Si digo que entre todas las posibilidades elegiría el arroz con leche de mi madre podría parecer una elección lógica en un asturiano, siendo el arroz con leche un plato muy típico y apreciado en Asturias. Pero mi madre era de Valladolid, y pese a que llegó a Avilés con sólo 16 años y una flor en la solapa del abrigo, su forma de prepararlo no tenía nada que ver con la de aquí. Ese arroz con leche que tendrían que recrear en la taberna Kamogawa es muy líquido, casi una sopa fría dulce, muy azucarado, con un arroz blando pero entero y suelto, un trozo de canela en rama, un pedazo de cáscara de limón asomando y un poco de canela en polvo espolvoreada por encima. Parece un caso fácil para tan capaces detectives, pero el demonio siempre está en los detalles.
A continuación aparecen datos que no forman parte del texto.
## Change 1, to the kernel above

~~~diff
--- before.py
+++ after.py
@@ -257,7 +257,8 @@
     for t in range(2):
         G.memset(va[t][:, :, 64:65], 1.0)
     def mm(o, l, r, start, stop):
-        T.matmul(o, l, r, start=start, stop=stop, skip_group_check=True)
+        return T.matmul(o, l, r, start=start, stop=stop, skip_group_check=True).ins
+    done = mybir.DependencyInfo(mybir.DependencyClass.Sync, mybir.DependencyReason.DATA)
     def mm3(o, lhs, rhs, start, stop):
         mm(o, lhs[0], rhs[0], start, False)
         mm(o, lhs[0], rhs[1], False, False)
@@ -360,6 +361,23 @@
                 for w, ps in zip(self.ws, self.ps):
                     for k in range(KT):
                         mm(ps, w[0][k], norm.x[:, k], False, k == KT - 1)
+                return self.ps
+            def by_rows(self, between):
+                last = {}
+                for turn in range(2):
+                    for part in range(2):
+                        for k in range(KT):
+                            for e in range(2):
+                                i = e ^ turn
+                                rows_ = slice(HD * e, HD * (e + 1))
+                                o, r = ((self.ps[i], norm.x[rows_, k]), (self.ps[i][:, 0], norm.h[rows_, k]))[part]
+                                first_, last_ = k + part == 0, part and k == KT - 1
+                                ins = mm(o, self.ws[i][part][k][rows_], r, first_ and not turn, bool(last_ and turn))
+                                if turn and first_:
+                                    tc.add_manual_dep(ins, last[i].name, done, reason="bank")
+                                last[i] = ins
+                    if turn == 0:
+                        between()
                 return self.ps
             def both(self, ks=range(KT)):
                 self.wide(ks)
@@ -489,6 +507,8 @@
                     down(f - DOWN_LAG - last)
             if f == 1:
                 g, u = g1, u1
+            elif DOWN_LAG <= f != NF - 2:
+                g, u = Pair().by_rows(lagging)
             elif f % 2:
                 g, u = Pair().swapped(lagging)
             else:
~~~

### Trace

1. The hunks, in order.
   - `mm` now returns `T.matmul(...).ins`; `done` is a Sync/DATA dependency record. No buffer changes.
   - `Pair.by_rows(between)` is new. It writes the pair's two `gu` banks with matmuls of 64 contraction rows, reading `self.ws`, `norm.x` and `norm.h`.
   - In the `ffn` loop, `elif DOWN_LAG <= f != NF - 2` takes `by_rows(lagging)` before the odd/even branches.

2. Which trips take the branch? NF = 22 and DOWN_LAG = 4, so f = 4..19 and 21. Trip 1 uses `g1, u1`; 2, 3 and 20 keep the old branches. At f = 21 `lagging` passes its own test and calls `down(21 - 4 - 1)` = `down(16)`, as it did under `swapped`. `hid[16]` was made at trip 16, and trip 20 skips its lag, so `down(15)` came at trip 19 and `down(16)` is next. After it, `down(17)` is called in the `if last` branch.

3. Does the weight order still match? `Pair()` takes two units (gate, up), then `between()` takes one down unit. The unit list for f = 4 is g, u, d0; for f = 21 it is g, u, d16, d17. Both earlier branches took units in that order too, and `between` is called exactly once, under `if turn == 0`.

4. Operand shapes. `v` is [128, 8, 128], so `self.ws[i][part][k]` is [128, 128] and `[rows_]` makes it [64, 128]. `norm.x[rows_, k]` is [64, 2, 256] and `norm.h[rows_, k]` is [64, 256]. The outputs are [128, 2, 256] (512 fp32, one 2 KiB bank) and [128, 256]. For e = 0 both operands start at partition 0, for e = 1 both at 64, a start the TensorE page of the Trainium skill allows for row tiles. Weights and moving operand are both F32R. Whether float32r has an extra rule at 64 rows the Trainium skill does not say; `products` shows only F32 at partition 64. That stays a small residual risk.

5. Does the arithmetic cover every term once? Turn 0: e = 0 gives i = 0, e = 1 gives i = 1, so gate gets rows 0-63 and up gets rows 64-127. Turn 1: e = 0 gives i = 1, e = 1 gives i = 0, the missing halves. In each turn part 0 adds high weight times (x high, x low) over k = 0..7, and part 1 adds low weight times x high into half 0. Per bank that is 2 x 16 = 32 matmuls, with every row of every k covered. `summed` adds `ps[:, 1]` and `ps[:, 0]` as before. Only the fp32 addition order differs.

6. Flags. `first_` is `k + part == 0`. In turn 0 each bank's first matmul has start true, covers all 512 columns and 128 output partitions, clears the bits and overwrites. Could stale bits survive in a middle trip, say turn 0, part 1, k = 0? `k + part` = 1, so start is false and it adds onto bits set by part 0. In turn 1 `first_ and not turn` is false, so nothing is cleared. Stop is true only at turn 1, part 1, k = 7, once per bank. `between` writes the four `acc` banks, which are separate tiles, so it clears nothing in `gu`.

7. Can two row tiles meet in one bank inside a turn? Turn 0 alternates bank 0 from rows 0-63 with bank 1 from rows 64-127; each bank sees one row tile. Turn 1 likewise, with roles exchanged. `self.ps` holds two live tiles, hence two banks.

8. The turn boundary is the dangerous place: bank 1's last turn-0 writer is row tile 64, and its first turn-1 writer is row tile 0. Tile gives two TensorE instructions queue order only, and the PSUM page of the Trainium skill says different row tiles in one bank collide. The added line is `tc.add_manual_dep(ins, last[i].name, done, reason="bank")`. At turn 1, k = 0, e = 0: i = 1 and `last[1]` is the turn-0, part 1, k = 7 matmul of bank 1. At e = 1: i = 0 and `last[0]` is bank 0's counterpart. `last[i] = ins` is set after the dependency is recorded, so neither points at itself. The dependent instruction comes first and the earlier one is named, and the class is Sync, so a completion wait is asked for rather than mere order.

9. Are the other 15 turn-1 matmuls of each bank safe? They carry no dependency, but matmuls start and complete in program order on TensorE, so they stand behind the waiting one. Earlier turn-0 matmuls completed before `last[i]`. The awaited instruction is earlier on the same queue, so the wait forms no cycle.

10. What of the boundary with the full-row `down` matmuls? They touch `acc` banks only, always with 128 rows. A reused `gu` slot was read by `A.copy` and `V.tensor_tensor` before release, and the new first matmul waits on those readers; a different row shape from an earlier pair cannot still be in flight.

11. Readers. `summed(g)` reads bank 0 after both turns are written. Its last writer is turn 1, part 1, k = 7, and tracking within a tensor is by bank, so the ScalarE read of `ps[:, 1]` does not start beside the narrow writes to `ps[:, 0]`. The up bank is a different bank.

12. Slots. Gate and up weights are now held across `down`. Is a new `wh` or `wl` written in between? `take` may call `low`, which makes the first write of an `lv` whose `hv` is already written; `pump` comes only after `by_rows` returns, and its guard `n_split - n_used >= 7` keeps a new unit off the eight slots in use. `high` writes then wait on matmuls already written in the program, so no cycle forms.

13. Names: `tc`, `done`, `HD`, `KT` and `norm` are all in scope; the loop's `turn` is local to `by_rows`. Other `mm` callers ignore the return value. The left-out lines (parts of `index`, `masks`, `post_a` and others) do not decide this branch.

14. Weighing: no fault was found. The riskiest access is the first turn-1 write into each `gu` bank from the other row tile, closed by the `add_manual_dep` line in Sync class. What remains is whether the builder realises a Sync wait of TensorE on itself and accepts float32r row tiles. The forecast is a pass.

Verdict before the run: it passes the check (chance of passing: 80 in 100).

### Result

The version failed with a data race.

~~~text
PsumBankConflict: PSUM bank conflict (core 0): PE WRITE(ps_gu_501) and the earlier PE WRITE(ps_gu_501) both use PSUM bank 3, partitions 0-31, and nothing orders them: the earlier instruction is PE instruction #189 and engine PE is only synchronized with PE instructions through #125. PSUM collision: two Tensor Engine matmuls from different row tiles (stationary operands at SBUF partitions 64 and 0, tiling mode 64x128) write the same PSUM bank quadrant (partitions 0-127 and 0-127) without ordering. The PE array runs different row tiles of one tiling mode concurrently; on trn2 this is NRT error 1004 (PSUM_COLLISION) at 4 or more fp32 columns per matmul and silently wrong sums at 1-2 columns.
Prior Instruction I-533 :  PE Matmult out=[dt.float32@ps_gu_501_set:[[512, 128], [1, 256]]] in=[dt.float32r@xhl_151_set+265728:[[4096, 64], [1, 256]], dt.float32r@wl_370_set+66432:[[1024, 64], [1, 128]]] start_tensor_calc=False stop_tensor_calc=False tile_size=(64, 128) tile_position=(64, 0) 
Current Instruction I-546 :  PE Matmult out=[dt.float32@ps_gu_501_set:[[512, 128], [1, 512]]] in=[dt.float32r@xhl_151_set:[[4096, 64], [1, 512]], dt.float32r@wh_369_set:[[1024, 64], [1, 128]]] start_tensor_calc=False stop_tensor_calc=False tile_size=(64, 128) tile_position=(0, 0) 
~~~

Con el tiempo mi madre fue cambiando la forma de preparar el arroz con leche, haciéndolo cada vez menos líquido. Pero recuerdo y busco el que hacía cuando yo tenía 11 años. Entonces tomábamos la leche fresca que traía una lechera de Miranda en un carro tirado por una mula. Esa leche, gorda y cremosa, era el ingrediente de mayor calidad de la receta y el más determinante en el resultado final. La canela, el arroz y el azúcar los compraba, como casi todo, en el economato de Ensidesa, en Llaranes.
La cantidad de azúcar es un dato crítico para resolver el caso. Aquel arroz con leche era muy dulce, como me gustaba entonces, pero hoy el dulzor excesivo me resulta demasiado empalagoso. Si por casualidad apareciese la receta en alguna libreta y se limitasen a ejecutarla, puede que no reconociese el plato. Un nuevo laberinto para los detectives, obligados a determinar qué cantidad de azúcar admite hoy mi paladar como límite dulce, para lograr esa misma sensación extrema de entonces pero con menos cantidad de azúcar.
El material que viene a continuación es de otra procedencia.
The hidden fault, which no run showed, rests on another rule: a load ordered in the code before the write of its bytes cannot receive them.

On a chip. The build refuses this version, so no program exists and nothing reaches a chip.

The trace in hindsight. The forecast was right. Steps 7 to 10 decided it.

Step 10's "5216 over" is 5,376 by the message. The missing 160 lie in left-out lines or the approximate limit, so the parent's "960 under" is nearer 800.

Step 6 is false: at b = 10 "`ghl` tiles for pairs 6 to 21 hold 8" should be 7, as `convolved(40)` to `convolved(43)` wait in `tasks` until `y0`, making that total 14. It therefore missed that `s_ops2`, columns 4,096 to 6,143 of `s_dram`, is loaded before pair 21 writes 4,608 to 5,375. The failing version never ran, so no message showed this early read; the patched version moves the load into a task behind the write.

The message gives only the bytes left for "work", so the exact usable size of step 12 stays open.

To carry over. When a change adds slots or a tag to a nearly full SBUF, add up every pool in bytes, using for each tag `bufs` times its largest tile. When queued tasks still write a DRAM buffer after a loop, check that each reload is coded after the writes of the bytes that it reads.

Hay un último detalle que debería contarle a Koishi. Mi madre solía hacer el arroz con leche unas horas antes de comer. Cuando lo había terminado y comenzaba a repartirlo desde la pota a los tazones individuales, descartaba la última porción, insuficiente para llenar un último tazón, y la metía en una taza de cristal. Esa porción de la taza de cristal, más pequeña y probablemente más líquida todavía que el resto, era siempre para mí. Y es precisamente esa la que busco. No es que comiese sólo esa pequeña ración, normalmente yo era quien más cantidad de tazones acababa comiendo, pero era obligatorio esperar a que se enfriasen y reservarlos para el postre. Con mi taza podía hacer lo que quisiera. La dejaba en la nevera un poco, pero pronto me podían las ganas y le metía la cuchara. Gracias a esas prisas, aquella taza contenía todas las temperaturas, desde el frío de la primera leche cubierta de canela, al interior todavía vivo y caliente, latiendo juntas en cada cucharada. Tráemelo todo otra vez, Nagare Kamogawa.